### Task instructions
Without changing a single word, restate the entries below.

Dataset entries Block Start

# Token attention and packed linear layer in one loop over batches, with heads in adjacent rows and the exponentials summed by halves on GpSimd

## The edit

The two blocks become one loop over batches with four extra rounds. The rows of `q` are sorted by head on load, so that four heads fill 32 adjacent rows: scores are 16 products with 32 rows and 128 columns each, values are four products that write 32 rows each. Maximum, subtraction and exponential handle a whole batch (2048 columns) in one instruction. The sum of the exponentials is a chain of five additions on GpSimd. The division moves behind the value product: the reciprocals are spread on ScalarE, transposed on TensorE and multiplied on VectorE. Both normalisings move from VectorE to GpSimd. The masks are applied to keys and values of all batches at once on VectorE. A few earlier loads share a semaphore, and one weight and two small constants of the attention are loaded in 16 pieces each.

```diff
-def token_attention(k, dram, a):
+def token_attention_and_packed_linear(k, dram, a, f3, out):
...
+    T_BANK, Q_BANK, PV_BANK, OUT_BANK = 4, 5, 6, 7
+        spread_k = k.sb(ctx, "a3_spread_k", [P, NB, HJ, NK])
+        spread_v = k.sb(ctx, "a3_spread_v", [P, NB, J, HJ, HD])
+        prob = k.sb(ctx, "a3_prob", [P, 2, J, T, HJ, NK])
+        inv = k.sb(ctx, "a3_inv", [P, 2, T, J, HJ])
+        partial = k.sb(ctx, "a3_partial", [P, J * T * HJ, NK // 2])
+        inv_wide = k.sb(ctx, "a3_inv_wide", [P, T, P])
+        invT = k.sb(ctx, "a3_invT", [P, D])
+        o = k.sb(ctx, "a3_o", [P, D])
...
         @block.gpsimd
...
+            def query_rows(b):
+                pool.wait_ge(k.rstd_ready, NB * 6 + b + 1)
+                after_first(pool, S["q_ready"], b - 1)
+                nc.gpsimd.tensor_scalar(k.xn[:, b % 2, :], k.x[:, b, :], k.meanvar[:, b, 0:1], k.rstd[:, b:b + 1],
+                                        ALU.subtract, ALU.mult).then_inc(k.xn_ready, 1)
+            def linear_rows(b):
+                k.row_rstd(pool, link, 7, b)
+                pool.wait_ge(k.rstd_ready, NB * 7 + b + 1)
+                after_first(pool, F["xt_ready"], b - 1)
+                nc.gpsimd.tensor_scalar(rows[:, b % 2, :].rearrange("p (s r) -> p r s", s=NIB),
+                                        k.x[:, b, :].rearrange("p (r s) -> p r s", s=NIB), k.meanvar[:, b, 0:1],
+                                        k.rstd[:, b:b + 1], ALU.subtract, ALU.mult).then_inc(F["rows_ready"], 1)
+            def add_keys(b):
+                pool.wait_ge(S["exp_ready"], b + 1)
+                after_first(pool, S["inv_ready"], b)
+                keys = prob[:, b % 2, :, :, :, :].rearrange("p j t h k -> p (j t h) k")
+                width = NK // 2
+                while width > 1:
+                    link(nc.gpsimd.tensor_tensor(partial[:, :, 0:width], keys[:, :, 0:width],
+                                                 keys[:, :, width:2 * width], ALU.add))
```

Dataset entries Block End

### Answer to the exercise
# Token attention and packed linear layer in one loop over batches, with heads in adjacent rows and the exponentials summed by halves on GpSimd

## The edit

The two blocks become one loop over batches with four extra rounds. The rows of `q` are sorted by head on load, so that four heads fill 32 adjacent rows: scores are 16 products with 32 rows and 128 columns each, values are four products that write 32 rows each. Maximum, subtraction and exponential handle a whole batch (2048 columns) in one instruction. The sum of the exponentials is a chain of five additions on GpSimd. The division moves behind the value product: the reciprocals are spread on ScalarE, transposed on TensorE and multiplied on VectorE. Both normalisings move from VectorE to GpSimd. The masks are applied to keys and values of all batches at once on VectorE. A few earlier loads share a semaphore, and one weight and two small constants of the attention are loaded in 16 pieces each.

```diff
-def token_attention(k, dram, a):
+def token_attention_and_packed_linear(k, dram, a, f3, out):
...
+    T_BANK, Q_BANK, PV_BANK, OUT_BANK = 4, 5, 6, 7
+        spread_k = k.sb(ctx, "a3_spread_k", [P, NB, HJ, NK])
+        spread_v = k.sb(ctx, "a3_spread_v", [P, NB, J, HJ, HD])
+        prob = k.sb(ctx, "a3_prob", [P, 2, J, T, HJ, NK])
+        inv = k.sb(ctx, "a3_inv", [P, 2, T, J, HJ])
+        partial = k.sb(ctx, "a3_partial", [P, J * T * HJ, NK // 2])
+        inv_wide = k.sb(ctx, "a3_inv_wide", [P, T, P])
+        invT = k.sb(ctx, "a3_invT", [P, D])
+        o = k.sb(ctx, "a3_o", [P, D])
...
         @block.gpsimd
...
+            def query_rows(b):
+                pool.wait_ge(k.rstd_ready, NB * 6 + b + 1)
+                after_first(pool, S["q_ready"], b - 1)
+                nc.gpsimd.tensor_scalar(k.xn[:, b % 2, :], k.x[:, b, :], k.meanvar[:, b, 0:1], k.rstd[:, b:b + 1],
+                                        ALU.subtract, ALU.mult).then_inc(k.xn_ready, 1)
+            def linear_rows(b):
+                k.row_rstd(pool, link, 7, b)
+                pool.wait_ge(k.rstd_ready, NB * 7 + b + 1)
+                after_first(pool, F["xt_ready"], b - 1)
+                nc.gpsimd.tensor_scalar(rows[:, b % 2, :].rearrange("p (s r) -> p r s", s=NIB),
+                                        k.x[:, b, :].rearrange("p (r s) -> p r s", s=NIB), k.meanvar[:, b, 0:1],
+                                        k.rstd[:, b:b + 1], ALU.subtract, ALU.mult).then_inc(F["rows_ready"], 1)
+            def add_keys(b):
+                pool.wait_ge(S["exp_ready"], b + 1)
+                after_first(pool, S["inv_ready"], b)
+                keys = prob[:, b % 2, :, :, :, :].rearrange("p j t h k -> p (j t h) k")
+                width = NK // 2
+                while width > 1:
+                    link(nc.gpsimd.tensor_tensor(partial[:, :, 0:width], keys[:, :, 0:width],
+                                                 keys[:, :, width:2 * width], ALU.add))
```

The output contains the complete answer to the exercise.